Security fixes target the latest released version of authmail-relay on PyPI and the corresponding master branch. Older versions are not patched.

Note: this project was previously published on PyPI as hwan-email-service. The hwan-email-service distribution is retained on PyPI for historical installs and is not patched separately — security releases land on authmail-relay.

Please do not open a public GitHub issue for security-sensitive findings.

Report vulnerabilities privately via GitHub's Private Vulnerability Reporting for this repository.

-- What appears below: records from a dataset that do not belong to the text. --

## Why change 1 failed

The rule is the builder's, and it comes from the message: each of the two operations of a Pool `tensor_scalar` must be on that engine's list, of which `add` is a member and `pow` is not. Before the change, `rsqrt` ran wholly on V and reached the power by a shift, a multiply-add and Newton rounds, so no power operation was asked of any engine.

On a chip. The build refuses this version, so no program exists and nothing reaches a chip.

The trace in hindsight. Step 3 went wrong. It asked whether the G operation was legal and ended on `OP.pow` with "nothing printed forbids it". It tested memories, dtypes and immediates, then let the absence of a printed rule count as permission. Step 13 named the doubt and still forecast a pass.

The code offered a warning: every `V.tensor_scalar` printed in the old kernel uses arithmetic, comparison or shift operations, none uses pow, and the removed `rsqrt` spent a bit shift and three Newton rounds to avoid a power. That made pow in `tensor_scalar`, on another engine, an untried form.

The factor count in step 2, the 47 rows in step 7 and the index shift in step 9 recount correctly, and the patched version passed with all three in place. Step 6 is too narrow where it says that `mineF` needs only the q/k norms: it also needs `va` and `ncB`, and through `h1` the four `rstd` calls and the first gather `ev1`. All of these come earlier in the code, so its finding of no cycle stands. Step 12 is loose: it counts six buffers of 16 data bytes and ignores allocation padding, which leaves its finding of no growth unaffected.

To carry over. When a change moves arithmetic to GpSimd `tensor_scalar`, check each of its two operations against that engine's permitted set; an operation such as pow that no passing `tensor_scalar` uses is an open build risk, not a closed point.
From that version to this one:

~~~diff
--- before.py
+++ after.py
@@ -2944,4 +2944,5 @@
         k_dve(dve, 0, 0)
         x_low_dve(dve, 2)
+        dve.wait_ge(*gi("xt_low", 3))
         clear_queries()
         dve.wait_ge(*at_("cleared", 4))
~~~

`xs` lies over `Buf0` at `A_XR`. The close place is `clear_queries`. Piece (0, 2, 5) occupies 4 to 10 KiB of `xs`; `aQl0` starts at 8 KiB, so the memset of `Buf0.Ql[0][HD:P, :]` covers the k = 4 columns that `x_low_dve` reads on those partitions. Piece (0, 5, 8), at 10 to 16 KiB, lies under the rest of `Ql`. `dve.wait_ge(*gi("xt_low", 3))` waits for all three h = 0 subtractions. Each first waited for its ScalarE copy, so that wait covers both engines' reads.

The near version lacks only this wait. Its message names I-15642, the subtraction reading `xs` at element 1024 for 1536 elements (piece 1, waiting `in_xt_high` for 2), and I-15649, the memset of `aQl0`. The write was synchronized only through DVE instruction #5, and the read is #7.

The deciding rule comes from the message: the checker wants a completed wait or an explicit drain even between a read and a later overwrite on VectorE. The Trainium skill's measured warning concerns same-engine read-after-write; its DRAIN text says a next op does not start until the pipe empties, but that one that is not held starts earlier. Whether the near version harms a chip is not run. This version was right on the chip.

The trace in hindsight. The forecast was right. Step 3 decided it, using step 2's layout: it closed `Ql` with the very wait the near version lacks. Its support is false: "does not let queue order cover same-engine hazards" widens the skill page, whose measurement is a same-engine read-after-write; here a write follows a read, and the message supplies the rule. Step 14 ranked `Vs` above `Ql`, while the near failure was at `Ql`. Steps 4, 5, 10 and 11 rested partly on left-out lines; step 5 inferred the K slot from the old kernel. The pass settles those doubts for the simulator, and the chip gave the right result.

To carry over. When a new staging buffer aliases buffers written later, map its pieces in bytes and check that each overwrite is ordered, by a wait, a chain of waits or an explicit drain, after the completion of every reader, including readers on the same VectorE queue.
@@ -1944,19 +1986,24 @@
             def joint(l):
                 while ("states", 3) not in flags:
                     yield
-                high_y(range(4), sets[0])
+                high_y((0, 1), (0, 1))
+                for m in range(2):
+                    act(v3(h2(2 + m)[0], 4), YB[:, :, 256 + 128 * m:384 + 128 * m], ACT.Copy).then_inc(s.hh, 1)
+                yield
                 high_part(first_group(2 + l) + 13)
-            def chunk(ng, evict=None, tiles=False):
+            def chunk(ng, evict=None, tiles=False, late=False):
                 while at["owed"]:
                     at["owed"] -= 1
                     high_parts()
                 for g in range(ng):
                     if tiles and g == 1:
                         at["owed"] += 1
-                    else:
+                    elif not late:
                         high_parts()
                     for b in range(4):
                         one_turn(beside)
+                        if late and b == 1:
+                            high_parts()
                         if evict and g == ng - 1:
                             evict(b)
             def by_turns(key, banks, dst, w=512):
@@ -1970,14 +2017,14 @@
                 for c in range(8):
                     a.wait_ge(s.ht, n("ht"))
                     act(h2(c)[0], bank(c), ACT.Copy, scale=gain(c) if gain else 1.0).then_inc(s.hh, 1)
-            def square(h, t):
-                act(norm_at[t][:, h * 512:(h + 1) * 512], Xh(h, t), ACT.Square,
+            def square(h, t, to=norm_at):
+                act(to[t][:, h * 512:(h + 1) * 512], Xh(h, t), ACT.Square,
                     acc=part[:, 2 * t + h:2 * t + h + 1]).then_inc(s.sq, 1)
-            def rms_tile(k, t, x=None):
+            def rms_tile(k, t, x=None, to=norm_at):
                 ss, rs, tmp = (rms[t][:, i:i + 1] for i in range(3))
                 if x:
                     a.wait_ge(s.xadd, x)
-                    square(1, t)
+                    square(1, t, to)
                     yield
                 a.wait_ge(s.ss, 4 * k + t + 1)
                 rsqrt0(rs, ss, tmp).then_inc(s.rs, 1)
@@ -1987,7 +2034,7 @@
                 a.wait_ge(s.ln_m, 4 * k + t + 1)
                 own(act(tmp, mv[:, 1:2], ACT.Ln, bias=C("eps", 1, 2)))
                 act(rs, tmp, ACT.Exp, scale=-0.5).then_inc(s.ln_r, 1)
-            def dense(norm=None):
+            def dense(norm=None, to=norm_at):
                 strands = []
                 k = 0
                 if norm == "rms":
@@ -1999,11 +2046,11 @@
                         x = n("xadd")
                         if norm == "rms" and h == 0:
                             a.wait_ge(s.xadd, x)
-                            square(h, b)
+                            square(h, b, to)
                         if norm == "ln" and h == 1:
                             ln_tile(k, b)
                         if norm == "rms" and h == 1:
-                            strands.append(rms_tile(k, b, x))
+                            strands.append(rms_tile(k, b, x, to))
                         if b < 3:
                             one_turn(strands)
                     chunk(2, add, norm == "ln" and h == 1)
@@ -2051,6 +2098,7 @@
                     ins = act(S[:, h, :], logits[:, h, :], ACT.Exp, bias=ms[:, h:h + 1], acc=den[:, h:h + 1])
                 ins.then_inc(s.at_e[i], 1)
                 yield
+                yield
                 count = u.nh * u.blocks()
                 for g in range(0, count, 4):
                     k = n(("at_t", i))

This routes the report directly to the maintainers and keeps exploit details out of public view until a fix is ready.

If for any reason private reporting is unavailable, open a minimal public issue that asks for a private maintainer contact channel — but do not include exploit details, secrets, proof-of-concept payloads, production URLs, or affected deployment specifics in that issue.

• Affected version or commit SHA
• Deployment mode (library, HTTP service, Docker)
• Impact and any attack preconditions (network position, prior auth, etc.)
• Minimal reproduction steps or proof-of-concept
• Whether SMTP credentials, API keys, or webhook receivers could be exposed

• Maintainers aim to acknowledge valid private reports within 7 days.
• We coordinate a fix or mitigation with the reporter before public disclosure.
• We ask reporters to give us a reasonable window (typically 30–90 days depending on severity) before publishing details.

Out-of-scope: theoretical issues without a reproducible impact, social engineering of maintainers, and findings against deployments you do not own.